ACTION ITEM: Identify each line below containing the string "mask" and copy it.

*** Opening GIVEN ENTRIES ***

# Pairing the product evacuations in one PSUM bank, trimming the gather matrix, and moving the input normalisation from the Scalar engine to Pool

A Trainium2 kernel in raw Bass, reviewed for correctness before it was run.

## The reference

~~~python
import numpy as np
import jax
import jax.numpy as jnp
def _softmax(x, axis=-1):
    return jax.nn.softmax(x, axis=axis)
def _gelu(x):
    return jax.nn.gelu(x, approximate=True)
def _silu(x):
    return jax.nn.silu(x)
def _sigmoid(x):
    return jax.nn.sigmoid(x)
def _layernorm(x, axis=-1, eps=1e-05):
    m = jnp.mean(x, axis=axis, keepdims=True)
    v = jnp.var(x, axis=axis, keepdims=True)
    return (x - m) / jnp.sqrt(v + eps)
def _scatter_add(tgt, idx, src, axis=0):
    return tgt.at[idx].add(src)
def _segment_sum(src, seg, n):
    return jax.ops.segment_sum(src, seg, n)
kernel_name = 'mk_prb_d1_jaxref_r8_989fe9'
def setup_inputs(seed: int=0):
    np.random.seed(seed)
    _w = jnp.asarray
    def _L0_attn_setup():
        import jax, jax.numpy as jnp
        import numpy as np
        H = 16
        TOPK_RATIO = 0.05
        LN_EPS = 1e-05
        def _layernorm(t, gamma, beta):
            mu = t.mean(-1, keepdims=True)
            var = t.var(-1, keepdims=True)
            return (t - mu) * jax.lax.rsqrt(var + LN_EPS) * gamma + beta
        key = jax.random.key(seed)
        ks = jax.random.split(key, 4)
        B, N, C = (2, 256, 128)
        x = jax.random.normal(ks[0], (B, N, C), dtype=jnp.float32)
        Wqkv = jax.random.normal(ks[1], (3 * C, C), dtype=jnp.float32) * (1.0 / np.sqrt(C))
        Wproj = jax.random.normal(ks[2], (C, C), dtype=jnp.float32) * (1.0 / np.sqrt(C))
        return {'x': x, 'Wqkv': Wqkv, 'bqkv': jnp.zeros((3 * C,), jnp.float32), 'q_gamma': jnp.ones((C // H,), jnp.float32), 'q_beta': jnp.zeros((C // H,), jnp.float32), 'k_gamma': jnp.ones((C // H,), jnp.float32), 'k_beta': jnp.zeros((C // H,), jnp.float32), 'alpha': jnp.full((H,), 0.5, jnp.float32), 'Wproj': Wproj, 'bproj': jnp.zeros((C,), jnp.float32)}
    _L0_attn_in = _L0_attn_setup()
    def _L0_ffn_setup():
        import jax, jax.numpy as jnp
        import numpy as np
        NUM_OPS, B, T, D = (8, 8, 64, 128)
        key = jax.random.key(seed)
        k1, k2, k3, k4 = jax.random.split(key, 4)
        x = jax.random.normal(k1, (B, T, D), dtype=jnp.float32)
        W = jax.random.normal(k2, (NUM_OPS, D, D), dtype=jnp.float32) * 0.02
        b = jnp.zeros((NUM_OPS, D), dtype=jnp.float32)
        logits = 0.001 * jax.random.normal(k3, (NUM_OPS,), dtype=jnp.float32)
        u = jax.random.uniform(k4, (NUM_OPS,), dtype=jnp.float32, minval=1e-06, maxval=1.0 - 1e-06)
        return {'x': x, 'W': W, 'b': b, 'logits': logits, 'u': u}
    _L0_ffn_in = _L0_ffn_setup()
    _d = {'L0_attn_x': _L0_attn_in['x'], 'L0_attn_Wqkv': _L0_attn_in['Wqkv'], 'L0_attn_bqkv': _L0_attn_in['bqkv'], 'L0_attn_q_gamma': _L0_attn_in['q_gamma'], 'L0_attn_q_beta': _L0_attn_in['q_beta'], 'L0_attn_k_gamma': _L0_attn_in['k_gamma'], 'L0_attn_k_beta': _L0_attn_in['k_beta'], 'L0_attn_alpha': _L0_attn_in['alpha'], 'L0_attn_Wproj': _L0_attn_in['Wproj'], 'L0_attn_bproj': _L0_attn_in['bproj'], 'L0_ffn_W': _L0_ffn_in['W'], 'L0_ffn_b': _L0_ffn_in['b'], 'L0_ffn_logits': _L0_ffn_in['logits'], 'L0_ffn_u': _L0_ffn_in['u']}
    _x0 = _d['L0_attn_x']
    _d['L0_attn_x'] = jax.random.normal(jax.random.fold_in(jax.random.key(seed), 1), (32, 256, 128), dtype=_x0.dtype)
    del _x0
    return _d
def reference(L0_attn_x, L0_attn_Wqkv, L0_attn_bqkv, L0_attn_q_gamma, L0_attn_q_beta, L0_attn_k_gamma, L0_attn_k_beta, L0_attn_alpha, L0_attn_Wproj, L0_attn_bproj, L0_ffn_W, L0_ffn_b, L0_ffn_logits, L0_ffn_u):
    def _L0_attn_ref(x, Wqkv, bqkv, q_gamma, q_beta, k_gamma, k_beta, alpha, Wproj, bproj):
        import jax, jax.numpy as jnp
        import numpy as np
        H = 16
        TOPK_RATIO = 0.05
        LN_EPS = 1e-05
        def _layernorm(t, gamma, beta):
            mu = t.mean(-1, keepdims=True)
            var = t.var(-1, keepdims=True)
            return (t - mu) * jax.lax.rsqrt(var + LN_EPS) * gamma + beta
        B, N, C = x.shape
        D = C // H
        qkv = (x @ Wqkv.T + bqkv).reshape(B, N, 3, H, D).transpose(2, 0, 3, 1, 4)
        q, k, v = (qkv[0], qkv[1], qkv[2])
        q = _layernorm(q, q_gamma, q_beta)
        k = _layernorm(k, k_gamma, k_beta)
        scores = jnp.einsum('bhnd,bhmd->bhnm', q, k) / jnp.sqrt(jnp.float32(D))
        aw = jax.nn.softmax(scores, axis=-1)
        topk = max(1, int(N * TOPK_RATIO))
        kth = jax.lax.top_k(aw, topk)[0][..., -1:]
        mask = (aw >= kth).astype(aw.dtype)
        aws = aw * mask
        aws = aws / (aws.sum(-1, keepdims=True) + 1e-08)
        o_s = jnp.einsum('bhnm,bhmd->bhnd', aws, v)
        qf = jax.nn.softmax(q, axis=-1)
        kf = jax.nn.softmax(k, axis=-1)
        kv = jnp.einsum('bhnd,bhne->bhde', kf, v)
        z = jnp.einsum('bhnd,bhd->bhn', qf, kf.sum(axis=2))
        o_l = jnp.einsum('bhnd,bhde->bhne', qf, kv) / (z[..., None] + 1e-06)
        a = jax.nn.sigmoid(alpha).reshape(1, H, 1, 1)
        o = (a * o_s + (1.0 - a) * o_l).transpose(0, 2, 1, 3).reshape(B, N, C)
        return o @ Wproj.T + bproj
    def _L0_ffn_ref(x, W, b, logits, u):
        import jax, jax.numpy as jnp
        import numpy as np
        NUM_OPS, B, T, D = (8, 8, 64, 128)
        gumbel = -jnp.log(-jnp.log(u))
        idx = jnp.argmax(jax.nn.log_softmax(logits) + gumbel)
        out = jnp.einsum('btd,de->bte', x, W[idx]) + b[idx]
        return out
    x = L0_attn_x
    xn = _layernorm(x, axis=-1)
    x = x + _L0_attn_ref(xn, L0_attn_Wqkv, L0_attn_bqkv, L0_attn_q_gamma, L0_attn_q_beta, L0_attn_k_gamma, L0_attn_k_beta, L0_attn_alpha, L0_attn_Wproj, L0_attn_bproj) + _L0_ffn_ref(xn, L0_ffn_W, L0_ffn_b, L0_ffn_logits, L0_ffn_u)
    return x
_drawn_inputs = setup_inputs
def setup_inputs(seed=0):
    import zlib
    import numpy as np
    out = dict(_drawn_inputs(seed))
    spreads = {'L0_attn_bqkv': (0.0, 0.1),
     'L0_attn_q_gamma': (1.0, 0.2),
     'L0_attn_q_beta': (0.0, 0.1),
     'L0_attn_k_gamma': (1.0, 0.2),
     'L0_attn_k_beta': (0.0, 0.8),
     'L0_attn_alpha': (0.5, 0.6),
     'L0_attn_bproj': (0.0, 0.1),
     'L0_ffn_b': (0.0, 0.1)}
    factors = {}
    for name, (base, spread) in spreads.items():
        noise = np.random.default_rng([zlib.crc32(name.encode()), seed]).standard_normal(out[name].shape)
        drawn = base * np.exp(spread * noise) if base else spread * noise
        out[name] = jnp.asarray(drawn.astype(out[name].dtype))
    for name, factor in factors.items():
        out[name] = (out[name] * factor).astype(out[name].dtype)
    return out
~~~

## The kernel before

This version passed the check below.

*** Closing GIVEN ENTRIES ***

RESPONSE TO THIS EXERCISE:
        mask = (aw >= kth).astype(aw.dtype)
        aws = aw * mask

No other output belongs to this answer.